▸ WORK TO BE COMPLETED
Please copy each line in the records below that contains the string "already".

[Extracted records]

+++++

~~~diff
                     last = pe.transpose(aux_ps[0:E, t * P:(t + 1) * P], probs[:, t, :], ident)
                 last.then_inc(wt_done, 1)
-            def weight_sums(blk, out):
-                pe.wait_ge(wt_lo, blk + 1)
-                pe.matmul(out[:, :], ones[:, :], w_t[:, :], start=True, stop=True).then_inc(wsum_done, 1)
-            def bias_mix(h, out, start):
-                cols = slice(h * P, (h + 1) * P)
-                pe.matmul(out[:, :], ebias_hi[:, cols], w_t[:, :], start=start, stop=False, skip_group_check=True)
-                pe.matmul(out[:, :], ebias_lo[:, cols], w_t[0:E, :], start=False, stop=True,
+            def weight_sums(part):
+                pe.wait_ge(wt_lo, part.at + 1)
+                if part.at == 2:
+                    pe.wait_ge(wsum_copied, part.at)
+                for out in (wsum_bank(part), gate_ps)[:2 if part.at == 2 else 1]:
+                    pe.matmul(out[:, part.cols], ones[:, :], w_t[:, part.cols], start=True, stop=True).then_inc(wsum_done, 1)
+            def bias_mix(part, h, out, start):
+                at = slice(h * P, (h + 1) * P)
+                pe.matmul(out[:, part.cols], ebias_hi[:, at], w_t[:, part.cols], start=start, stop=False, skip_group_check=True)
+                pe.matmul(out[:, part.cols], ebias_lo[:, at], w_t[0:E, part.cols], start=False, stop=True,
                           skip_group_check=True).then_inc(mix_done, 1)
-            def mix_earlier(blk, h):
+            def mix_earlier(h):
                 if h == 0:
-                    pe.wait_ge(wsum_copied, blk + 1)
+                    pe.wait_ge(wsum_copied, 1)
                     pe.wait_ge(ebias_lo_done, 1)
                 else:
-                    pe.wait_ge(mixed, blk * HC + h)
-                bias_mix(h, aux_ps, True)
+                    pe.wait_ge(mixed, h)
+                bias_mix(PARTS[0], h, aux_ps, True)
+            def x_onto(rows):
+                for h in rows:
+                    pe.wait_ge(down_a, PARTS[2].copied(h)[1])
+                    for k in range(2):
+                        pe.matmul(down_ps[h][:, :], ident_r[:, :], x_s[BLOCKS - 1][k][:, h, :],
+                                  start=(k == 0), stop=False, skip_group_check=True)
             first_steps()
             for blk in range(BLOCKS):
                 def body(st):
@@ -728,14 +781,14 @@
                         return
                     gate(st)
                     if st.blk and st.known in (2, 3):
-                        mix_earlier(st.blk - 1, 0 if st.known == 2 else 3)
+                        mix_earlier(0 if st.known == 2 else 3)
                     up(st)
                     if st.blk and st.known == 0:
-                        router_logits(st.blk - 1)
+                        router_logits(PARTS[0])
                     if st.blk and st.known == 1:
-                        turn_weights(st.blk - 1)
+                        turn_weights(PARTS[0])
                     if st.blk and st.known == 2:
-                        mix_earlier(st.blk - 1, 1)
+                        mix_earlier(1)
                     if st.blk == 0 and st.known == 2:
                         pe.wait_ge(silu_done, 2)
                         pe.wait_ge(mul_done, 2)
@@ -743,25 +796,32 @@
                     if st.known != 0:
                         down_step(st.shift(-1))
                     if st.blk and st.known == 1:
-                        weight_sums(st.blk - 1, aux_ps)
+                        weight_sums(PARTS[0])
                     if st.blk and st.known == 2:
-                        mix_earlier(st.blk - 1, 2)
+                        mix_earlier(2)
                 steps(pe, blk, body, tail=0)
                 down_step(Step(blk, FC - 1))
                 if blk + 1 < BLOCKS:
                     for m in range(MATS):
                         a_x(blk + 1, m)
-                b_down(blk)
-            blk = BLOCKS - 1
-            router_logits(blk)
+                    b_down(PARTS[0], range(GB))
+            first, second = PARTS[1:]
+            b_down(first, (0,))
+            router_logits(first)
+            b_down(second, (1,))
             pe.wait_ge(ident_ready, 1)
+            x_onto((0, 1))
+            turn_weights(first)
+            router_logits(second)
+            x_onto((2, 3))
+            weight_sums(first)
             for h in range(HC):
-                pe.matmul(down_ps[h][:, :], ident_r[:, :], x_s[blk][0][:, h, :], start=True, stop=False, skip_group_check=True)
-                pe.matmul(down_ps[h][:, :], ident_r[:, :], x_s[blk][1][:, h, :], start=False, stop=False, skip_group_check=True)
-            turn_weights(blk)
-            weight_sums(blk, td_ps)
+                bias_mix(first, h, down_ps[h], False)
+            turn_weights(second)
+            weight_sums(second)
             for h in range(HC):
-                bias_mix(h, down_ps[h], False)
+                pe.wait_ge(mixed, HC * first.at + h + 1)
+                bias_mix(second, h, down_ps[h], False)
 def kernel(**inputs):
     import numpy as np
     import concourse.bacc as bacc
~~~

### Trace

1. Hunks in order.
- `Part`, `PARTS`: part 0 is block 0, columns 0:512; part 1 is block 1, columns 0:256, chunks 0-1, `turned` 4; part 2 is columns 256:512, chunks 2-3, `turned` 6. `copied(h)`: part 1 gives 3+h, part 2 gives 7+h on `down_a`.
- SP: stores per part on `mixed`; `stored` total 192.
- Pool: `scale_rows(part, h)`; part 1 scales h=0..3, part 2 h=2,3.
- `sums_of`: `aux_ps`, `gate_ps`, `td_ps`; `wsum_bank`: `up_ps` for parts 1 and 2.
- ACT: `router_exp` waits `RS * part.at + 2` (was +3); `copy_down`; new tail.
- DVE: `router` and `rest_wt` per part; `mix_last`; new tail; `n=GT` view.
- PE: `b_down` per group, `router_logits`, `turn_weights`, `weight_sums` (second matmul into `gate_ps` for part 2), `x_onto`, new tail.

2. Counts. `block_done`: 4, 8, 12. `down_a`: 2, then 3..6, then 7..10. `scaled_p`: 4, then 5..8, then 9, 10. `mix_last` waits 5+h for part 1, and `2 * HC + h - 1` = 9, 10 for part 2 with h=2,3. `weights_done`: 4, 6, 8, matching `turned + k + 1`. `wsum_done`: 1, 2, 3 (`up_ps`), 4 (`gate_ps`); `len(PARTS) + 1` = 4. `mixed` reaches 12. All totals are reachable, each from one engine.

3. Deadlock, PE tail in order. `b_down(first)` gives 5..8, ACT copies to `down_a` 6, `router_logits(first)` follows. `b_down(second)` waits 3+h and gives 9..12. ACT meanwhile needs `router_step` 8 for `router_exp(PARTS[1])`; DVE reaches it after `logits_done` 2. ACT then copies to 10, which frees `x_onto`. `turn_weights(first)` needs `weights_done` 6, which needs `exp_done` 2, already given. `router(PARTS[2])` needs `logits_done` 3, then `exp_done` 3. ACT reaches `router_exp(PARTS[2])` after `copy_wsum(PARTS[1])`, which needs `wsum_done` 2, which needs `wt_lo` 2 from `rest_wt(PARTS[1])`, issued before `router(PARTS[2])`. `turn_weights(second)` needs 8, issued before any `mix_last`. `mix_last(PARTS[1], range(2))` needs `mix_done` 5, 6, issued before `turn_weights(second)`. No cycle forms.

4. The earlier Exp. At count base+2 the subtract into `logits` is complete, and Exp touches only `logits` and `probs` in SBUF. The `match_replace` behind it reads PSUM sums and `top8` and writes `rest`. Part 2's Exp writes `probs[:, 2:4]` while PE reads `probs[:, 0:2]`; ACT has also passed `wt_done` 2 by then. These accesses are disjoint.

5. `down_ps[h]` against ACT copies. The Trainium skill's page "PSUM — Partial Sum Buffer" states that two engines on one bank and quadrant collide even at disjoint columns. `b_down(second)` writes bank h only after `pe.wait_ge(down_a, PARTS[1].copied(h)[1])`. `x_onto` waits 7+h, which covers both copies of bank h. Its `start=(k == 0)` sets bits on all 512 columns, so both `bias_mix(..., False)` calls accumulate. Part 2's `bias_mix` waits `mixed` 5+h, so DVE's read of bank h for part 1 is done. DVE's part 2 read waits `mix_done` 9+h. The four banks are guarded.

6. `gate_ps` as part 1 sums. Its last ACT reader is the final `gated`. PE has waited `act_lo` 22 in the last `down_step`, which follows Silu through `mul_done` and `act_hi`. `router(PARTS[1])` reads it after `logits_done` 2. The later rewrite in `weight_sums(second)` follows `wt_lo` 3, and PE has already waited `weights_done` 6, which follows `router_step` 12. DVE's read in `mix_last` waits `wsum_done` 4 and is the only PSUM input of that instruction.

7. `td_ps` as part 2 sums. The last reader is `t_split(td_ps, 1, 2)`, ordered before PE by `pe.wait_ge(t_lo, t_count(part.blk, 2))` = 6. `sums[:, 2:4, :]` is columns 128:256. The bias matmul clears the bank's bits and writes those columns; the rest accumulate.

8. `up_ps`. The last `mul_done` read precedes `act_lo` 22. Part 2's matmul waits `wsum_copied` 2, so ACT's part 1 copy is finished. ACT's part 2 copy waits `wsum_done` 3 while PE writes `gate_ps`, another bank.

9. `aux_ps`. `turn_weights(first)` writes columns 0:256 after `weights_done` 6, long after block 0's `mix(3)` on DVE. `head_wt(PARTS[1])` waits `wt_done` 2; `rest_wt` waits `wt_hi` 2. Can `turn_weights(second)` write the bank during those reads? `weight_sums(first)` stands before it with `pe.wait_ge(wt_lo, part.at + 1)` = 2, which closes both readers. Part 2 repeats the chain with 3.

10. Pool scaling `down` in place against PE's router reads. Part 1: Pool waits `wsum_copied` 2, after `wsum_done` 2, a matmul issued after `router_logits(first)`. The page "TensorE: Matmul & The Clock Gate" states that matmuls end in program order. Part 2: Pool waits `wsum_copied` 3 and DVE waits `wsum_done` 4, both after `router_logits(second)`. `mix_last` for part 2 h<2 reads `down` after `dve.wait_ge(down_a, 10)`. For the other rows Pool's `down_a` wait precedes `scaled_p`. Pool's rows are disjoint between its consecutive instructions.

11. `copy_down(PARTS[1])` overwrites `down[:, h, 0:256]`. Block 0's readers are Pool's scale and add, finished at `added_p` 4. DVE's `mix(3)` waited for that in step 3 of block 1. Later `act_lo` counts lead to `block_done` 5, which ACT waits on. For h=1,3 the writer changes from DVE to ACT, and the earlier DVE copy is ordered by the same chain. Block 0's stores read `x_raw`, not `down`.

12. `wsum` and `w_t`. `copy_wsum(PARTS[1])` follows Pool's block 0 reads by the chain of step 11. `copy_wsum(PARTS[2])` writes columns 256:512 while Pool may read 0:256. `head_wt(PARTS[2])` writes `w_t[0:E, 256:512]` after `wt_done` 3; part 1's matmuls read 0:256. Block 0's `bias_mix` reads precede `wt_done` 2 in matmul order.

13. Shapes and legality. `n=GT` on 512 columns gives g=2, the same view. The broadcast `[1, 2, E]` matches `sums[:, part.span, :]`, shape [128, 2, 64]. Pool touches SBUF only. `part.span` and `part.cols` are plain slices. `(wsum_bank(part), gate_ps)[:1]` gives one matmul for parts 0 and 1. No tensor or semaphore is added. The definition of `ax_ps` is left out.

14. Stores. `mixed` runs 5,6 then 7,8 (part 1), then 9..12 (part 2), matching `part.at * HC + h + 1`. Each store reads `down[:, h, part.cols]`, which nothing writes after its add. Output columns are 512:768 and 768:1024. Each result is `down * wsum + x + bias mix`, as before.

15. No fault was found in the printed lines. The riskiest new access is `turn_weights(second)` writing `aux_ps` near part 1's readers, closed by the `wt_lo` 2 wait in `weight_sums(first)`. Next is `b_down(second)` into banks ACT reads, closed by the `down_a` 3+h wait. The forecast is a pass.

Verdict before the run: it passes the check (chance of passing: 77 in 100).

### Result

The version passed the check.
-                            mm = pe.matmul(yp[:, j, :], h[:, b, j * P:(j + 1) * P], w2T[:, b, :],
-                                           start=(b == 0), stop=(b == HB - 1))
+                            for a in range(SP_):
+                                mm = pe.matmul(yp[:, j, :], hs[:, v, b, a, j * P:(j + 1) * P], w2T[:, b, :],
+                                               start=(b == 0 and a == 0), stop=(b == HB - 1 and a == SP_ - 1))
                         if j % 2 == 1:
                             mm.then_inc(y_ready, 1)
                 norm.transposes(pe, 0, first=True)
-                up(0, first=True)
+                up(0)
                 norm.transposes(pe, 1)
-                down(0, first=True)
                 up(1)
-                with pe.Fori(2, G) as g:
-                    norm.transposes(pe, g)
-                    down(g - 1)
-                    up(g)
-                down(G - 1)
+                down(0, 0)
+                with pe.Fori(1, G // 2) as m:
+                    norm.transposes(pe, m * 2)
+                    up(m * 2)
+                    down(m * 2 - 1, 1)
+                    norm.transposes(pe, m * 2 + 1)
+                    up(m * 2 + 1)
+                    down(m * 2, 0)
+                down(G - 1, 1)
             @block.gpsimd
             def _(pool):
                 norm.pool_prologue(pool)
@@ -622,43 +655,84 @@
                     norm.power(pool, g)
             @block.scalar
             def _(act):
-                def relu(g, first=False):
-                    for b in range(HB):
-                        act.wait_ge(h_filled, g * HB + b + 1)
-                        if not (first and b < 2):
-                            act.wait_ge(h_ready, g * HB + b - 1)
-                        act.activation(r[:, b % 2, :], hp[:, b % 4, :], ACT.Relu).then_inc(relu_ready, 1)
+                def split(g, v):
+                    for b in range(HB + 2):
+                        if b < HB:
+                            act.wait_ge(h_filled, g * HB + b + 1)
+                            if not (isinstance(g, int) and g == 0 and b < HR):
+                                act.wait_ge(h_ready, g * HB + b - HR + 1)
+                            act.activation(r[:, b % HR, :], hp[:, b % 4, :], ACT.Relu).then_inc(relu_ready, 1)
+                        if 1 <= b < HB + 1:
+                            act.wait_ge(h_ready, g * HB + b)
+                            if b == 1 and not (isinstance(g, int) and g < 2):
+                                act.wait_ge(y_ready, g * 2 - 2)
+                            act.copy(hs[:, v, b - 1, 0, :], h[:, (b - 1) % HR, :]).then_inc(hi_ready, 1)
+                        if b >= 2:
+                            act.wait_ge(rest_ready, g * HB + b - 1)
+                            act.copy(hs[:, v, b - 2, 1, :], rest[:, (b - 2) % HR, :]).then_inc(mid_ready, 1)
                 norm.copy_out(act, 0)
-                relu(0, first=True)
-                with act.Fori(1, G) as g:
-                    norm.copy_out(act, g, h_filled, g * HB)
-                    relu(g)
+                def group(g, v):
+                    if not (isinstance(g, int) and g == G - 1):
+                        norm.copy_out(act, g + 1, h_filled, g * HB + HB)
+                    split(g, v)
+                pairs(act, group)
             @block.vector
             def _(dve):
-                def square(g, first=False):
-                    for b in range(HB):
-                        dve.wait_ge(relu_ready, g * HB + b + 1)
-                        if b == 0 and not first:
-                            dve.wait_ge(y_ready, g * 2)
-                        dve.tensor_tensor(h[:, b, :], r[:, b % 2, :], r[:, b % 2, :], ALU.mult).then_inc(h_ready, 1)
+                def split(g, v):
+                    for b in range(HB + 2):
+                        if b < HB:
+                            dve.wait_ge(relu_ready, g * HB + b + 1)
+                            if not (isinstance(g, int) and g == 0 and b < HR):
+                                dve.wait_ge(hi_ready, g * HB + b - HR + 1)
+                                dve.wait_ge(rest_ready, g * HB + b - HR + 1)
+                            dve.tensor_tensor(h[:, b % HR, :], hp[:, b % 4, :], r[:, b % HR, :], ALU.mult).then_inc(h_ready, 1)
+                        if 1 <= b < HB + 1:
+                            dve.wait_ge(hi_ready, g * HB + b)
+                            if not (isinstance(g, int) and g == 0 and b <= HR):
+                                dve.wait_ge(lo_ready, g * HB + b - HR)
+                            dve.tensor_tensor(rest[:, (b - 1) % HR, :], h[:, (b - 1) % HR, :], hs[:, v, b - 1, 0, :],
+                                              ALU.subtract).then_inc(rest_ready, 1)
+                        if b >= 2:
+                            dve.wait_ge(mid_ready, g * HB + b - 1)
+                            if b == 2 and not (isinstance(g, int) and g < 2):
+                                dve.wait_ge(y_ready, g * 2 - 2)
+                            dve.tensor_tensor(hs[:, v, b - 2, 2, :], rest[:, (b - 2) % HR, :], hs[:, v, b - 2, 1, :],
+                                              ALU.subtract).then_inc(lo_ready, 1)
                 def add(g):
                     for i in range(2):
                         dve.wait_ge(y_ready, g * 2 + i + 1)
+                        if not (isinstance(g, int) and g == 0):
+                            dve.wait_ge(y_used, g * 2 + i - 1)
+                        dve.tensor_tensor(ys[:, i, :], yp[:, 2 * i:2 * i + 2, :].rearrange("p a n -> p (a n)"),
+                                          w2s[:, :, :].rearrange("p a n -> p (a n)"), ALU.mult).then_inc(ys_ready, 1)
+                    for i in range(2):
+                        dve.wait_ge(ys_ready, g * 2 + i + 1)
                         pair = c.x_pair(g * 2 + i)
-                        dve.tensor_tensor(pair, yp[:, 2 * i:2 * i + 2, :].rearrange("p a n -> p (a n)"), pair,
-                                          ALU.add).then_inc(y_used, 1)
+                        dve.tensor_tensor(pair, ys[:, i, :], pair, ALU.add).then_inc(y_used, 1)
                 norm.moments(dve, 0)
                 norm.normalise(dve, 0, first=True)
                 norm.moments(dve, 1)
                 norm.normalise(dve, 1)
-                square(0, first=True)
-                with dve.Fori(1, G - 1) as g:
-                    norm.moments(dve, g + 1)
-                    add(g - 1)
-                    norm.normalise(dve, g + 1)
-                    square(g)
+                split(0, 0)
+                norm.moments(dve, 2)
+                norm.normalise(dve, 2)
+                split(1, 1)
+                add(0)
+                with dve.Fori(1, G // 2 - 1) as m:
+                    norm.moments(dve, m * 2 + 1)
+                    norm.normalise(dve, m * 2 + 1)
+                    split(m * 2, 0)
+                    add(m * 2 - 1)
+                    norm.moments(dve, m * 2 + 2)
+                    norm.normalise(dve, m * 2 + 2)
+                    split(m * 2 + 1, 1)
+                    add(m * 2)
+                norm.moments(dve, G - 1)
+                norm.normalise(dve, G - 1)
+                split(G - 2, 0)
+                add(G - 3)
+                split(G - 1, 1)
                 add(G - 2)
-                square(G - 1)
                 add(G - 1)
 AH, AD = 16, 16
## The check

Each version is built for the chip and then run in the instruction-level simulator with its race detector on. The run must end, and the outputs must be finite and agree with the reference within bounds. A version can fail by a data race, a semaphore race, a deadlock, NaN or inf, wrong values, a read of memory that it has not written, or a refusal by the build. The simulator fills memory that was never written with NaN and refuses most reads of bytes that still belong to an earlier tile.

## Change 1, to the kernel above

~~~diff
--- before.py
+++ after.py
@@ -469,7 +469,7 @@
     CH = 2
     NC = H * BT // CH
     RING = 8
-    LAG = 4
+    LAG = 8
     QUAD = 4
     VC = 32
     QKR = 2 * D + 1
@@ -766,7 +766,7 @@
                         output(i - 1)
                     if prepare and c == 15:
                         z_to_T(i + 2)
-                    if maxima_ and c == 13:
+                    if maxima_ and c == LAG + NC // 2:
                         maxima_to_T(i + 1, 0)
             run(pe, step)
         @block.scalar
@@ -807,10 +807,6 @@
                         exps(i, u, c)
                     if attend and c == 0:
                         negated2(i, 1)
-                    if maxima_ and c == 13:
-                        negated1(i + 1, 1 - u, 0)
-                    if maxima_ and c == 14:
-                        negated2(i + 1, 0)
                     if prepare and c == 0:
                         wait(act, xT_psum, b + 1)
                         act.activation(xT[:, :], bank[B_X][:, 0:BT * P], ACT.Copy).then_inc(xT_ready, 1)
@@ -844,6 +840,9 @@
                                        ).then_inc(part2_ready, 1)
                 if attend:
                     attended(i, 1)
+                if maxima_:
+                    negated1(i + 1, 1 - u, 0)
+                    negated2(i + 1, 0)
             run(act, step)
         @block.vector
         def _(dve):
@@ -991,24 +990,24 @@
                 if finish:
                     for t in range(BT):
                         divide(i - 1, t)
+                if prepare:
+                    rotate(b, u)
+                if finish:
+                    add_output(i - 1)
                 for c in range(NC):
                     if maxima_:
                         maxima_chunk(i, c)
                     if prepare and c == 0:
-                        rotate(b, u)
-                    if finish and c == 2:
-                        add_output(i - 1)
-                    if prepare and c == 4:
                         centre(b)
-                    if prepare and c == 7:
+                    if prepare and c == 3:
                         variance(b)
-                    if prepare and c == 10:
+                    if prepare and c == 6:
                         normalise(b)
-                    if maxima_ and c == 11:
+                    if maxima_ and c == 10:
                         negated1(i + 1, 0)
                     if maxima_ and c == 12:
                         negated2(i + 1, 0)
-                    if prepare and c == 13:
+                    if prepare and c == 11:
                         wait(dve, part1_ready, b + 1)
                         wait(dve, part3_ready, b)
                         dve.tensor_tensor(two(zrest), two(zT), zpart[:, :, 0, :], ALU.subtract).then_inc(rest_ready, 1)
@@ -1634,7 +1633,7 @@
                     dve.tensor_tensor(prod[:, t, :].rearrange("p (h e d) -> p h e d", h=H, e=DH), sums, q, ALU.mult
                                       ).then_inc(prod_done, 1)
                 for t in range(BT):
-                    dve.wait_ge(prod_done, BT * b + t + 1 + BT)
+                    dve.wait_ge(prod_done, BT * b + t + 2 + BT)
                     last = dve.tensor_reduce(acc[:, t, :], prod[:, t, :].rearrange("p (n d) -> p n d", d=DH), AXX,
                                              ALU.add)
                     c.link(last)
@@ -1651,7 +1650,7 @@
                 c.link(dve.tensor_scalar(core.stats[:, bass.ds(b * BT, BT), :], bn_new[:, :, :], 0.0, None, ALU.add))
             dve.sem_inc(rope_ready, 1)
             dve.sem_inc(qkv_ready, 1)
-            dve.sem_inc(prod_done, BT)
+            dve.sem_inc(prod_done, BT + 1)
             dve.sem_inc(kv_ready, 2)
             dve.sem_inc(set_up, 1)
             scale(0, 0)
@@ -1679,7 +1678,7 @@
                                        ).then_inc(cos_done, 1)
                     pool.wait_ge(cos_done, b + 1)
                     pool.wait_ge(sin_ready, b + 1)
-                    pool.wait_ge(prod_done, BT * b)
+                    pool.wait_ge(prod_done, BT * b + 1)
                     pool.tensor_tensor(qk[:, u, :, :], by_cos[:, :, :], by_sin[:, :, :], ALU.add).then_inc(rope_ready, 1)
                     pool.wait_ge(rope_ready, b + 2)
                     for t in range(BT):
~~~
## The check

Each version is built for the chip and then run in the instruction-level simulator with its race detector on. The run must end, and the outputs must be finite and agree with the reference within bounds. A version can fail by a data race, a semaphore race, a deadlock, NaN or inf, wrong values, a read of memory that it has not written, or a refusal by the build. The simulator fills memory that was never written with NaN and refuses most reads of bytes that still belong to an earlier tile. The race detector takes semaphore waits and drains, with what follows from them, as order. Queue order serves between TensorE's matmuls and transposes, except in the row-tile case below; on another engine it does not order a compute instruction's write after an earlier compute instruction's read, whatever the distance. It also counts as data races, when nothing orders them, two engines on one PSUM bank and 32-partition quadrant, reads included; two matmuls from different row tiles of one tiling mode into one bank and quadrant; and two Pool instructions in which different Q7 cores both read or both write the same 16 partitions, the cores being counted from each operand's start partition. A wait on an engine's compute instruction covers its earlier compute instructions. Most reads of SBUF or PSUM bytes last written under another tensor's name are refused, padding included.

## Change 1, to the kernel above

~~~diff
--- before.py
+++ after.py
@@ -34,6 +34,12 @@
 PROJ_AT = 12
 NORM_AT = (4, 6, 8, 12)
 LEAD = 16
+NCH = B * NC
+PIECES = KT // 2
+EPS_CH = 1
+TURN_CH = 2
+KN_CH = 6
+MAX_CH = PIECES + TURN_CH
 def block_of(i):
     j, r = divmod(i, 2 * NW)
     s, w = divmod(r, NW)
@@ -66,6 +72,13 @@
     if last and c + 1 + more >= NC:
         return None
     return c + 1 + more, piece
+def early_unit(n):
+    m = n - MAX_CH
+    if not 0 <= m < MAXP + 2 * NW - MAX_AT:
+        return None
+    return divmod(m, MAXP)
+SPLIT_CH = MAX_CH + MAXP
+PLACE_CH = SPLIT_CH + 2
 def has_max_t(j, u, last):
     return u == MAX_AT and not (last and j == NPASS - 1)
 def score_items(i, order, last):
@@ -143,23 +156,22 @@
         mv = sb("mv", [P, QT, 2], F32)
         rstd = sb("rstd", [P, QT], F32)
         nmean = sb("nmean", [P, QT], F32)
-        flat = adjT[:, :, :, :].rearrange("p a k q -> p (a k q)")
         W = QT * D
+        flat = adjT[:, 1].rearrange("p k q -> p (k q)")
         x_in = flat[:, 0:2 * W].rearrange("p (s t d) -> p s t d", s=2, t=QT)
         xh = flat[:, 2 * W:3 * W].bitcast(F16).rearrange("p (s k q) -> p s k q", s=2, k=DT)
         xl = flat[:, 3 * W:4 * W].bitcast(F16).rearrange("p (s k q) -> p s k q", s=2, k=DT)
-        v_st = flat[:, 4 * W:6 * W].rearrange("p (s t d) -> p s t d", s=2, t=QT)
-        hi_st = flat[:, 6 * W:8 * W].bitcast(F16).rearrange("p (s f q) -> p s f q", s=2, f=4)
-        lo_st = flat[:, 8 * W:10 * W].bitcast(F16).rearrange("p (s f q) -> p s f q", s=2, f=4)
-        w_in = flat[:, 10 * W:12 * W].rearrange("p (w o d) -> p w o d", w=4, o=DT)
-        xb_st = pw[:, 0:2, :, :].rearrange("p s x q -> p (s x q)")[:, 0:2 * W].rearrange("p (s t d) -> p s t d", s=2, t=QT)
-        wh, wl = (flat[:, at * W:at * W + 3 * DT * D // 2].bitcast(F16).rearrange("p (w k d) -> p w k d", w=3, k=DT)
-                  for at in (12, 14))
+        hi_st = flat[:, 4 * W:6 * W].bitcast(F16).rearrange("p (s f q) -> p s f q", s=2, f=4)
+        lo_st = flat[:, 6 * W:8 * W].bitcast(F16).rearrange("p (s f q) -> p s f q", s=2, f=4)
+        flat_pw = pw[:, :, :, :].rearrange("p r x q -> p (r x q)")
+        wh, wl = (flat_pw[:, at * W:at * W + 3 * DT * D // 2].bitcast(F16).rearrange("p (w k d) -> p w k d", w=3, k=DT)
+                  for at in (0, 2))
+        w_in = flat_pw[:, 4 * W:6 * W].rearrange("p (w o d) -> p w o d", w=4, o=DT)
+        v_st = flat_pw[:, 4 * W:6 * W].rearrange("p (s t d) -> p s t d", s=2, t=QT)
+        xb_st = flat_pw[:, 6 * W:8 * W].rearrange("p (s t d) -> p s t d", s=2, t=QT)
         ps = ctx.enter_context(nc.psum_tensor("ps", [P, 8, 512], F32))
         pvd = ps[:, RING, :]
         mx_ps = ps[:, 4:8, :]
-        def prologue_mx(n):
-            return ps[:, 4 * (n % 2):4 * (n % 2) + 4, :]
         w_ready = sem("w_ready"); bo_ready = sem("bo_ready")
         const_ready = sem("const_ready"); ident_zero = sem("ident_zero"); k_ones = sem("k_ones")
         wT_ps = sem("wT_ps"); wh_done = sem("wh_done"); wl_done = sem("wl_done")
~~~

+++++

▸ WRITTEN RESPONSE
3. Deadlock, PE tail in order. `b_down(first)` gives 5..8, ACT copies to `down_a` 6, `router_logits(first)` follows. `b_down(second)` waits 3+h and gives 9..12. ACT meanwhile needs `router_step` 8 for `router_exp(PARTS[1])`; DVE reaches it after `logits_done` 2. ACT then copies to 10, which frees `x_onto`. `turn_weights(first)` needs `weights_done` 6, which needs `exp_done` 2, already given. `router(PARTS[2])` needs `logits_done` 3, then `exp_done` 3. ACT reaches `router_exp(PARTS[2])` after `copy_wsum(PARTS[1])`, which needs `wsum_done` 2, which needs `wt_lo` 2 from `rest_wt(PARTS[1])`, issued before `router(PARTS[2])`. `turn_weights(second)` needs 8, issued before any `mix_last`. `mix_last(PARTS[1], range(2))` needs `mix_done` 5, 6, issued before `turn_weights(second)`. No cycle forms.
6. `gate_ps` as part 1 sums. Its last ACT reader is the final `gated`. PE has waited `act_lo` 22 in the last `down_step`, which follows Silu through `mul_done` and `act_hi`. `router(PARTS[1])` reads it after `logits_done` 2. The later rewrite in `weight_sums(second)` follows `wt_lo` 3, and PE has already waited `weights_done` 6, which follows `router_step` 12. DVE's read in `mix_last` waits `wsum_done` 4 and is the only PSUM input of that instruction.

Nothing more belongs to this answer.